*** RECORDS FOR THE TASK ***

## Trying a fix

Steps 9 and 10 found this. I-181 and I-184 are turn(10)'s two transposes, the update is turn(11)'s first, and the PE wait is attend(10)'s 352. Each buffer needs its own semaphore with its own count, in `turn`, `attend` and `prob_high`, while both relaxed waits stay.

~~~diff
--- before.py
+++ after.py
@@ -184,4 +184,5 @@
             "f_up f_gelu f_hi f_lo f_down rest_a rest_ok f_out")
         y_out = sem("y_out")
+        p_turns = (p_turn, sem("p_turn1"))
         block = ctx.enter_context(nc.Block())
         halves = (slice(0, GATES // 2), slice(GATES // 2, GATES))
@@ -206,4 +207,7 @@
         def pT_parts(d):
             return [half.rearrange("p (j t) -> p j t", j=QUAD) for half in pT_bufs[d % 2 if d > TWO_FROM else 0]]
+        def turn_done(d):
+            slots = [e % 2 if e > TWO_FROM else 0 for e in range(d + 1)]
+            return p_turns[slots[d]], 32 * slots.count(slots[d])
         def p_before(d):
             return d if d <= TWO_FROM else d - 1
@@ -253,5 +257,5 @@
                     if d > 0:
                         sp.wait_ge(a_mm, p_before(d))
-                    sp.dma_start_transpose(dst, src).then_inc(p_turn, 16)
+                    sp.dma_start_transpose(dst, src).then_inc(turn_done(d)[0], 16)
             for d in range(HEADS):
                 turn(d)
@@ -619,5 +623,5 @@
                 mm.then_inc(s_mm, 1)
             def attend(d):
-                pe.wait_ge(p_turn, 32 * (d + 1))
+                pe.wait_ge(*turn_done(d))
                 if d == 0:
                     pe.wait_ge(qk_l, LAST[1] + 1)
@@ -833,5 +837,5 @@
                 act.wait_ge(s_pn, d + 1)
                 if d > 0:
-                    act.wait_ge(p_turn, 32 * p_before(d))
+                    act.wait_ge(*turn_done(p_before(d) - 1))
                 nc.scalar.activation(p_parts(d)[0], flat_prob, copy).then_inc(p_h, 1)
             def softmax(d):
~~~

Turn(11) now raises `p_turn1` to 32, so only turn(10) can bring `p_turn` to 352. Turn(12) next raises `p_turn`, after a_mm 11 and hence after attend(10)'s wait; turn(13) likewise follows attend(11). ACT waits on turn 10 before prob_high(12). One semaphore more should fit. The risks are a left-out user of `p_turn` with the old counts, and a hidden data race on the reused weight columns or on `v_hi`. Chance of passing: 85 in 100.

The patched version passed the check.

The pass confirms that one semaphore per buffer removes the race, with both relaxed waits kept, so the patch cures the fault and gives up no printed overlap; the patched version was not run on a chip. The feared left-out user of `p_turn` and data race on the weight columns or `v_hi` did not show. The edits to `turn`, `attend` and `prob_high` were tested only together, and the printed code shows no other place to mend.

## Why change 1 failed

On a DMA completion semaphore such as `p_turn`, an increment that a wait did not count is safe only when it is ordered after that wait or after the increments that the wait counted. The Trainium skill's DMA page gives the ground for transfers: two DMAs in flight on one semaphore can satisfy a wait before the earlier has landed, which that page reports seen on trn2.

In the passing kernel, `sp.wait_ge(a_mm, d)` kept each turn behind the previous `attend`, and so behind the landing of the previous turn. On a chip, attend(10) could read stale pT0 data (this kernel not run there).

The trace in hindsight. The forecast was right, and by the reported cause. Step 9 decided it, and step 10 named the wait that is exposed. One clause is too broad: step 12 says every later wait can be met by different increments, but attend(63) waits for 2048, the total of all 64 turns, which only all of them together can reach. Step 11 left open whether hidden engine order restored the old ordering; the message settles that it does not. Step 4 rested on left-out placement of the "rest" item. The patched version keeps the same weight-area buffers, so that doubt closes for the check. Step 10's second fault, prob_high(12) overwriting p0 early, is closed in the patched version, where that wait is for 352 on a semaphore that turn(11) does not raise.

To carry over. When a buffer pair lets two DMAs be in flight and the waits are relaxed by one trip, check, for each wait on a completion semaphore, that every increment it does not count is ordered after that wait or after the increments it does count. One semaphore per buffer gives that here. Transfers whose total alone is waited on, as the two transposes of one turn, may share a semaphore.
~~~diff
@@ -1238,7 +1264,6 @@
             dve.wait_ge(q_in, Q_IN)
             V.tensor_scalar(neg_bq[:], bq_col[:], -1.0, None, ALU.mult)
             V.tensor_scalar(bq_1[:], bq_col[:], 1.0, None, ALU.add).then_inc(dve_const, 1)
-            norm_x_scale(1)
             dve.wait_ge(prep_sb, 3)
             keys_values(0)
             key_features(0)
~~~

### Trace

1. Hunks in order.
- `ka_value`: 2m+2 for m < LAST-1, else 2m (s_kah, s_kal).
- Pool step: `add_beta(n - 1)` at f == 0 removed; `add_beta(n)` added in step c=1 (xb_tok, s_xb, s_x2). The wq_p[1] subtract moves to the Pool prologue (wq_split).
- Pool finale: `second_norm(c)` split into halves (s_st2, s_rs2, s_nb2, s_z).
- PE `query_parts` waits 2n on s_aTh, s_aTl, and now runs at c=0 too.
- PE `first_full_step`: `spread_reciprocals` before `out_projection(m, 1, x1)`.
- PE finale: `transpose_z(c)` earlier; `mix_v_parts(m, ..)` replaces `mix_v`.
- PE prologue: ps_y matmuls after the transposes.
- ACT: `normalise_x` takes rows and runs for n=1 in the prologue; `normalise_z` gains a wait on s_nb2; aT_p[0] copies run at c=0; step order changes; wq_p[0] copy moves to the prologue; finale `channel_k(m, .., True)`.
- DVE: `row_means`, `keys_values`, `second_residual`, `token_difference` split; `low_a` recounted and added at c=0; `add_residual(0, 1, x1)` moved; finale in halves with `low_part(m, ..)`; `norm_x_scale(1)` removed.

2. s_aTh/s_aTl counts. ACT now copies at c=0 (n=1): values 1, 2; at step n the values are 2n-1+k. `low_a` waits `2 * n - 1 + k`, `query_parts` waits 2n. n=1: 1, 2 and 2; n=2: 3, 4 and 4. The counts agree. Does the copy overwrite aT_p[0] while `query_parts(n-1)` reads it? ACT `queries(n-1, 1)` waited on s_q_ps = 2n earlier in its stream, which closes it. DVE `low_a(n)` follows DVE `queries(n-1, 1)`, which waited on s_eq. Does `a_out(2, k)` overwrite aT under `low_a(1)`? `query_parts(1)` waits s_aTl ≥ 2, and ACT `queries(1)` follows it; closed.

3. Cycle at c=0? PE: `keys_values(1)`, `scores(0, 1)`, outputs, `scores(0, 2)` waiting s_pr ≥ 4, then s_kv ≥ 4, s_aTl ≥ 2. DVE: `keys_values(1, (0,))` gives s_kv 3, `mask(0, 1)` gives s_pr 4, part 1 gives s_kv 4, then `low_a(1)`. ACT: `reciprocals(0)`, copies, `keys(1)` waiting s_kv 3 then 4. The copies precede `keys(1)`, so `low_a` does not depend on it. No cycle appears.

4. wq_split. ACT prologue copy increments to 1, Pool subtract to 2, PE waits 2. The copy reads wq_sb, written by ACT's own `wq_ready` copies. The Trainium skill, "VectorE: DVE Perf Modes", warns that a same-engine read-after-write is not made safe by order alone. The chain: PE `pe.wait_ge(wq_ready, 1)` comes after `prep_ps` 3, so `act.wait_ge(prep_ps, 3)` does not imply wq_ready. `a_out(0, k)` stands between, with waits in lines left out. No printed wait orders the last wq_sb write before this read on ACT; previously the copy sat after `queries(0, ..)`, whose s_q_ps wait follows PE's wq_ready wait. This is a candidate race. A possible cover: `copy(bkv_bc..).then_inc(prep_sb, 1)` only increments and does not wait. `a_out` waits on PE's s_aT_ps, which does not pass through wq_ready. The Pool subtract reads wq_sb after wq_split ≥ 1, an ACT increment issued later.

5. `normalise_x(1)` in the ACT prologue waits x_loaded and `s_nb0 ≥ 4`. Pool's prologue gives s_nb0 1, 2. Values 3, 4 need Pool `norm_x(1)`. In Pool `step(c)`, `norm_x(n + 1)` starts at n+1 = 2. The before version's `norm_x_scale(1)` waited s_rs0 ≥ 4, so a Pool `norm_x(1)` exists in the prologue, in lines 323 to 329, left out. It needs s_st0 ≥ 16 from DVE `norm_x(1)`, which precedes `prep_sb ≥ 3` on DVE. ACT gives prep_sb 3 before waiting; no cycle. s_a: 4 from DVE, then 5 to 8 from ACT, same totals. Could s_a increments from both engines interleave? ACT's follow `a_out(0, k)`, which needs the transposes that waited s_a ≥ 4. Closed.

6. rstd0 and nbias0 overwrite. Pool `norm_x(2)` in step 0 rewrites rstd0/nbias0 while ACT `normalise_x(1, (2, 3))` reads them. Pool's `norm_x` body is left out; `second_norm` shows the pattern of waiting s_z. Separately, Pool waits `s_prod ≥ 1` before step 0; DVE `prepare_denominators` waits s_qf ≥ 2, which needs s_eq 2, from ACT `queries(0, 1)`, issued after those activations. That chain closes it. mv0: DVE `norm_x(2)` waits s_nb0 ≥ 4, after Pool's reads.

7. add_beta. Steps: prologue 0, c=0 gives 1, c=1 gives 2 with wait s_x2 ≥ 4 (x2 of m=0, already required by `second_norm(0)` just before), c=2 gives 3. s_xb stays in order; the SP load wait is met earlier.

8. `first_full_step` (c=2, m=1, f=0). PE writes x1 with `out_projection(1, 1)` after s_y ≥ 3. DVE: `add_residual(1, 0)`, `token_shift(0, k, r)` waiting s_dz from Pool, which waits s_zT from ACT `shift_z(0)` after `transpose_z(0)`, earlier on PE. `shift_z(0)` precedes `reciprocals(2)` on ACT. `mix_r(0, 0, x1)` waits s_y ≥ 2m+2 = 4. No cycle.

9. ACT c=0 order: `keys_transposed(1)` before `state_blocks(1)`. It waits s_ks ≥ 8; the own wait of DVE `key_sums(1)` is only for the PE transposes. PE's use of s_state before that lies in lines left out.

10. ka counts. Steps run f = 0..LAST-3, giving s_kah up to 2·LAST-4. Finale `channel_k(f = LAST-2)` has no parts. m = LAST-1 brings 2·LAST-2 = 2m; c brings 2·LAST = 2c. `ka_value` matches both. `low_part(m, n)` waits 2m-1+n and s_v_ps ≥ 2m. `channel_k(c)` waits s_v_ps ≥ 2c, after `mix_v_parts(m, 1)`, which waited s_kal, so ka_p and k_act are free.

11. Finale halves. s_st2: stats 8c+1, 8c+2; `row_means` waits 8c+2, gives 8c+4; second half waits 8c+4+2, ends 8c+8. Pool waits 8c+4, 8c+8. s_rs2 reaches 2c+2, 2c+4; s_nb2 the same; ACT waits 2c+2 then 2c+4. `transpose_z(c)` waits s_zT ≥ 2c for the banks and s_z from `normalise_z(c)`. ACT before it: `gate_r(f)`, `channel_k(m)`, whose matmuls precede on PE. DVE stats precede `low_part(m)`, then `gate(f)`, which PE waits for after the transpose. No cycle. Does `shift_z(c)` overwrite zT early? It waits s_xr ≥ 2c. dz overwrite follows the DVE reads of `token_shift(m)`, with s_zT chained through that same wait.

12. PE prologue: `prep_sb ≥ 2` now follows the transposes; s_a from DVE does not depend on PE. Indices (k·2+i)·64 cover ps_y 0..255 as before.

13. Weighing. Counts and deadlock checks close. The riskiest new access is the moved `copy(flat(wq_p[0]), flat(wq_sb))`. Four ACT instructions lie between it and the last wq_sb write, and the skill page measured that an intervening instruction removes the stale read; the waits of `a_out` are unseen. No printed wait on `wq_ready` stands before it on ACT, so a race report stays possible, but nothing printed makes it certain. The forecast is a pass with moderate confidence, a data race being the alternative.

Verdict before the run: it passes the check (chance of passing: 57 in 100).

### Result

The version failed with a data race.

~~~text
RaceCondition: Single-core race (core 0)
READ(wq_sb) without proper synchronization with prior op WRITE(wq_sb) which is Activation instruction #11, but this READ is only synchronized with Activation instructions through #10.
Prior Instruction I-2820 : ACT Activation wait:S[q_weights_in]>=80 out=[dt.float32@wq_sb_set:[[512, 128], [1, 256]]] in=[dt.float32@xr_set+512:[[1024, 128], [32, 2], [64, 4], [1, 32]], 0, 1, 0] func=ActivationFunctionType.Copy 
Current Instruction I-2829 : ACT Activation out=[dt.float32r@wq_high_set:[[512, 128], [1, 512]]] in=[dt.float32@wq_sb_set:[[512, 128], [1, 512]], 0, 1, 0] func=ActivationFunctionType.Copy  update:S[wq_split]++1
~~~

*** End of RECORDS FOR THE TASK ***

Using the records above, copy word for word the line with "- PE prologue: ps_y", the line with "3. Cycle at", and every line between them.

- PE prologue: ps_y matmuls after the transposes.
- ACT: `normalise_x` takes rows and runs for n=1 in the prologue; `normalise_z` gains a wait on s_nb2; aT_p[0] copies run at c=0; step order changes; wq_p[0] copy moves to the prologue; finale `channel_k(m, .., True)`.
- DVE: `row_means`, `keys_values`, `second_residual`, `token_difference` split; `low_a` recounted and added at c=0; `add_residual(0, 1, x1)` moved; finale in halves with `low_part(m, ..)`; `norm_x_scale(1)` removed.

2. s_aTh/s_aTl counts. ACT now copies at c=0 (n=1): values 1, 2; at step n the values are 2n-1+k. `low_a` waits `2 * n - 1 + k`, `query_parts` waits 2n. n=1: 1, 2 and 2; n=2: 3, 4 and 4. The counts agree. Does the copy overwrite aT_p[0] while `query_parts(n-1)` reads it? ACT `queries(n-1, 1)` waited on s_q_ps = 2n earlier in its stream, which closes it. DVE `low_a(n)` follows DVE `queries(n-1, 1)`, which waited on s_eq. Does `a_out(2, k)` overwrite aT under `low_a(1)`? `query_parts(1)` waits s_aTl ≥ 2, and ACT `queries(1)` follows it; closed.

3. Cycle at c=0? PE: `keys_values(1)`, `scores(0, 1)`, outputs, `scores(0, 2)` waiting s_pr ≥ 4, then s_kv ≥ 4, s_aTl ≥ 2. DVE: `keys_values(1, (0,))` gives s_kv 3, `mask(0, 1)` gives s_pr 4, part 1 gives s_kv 4, then `low_a(1)`. ACT: `reciprocals(0)`, copies, `keys(1)` waiting s_kv 3 then 4. The copies precede `keys(1)`, so `low_a` does not depend on it. No cycle appears.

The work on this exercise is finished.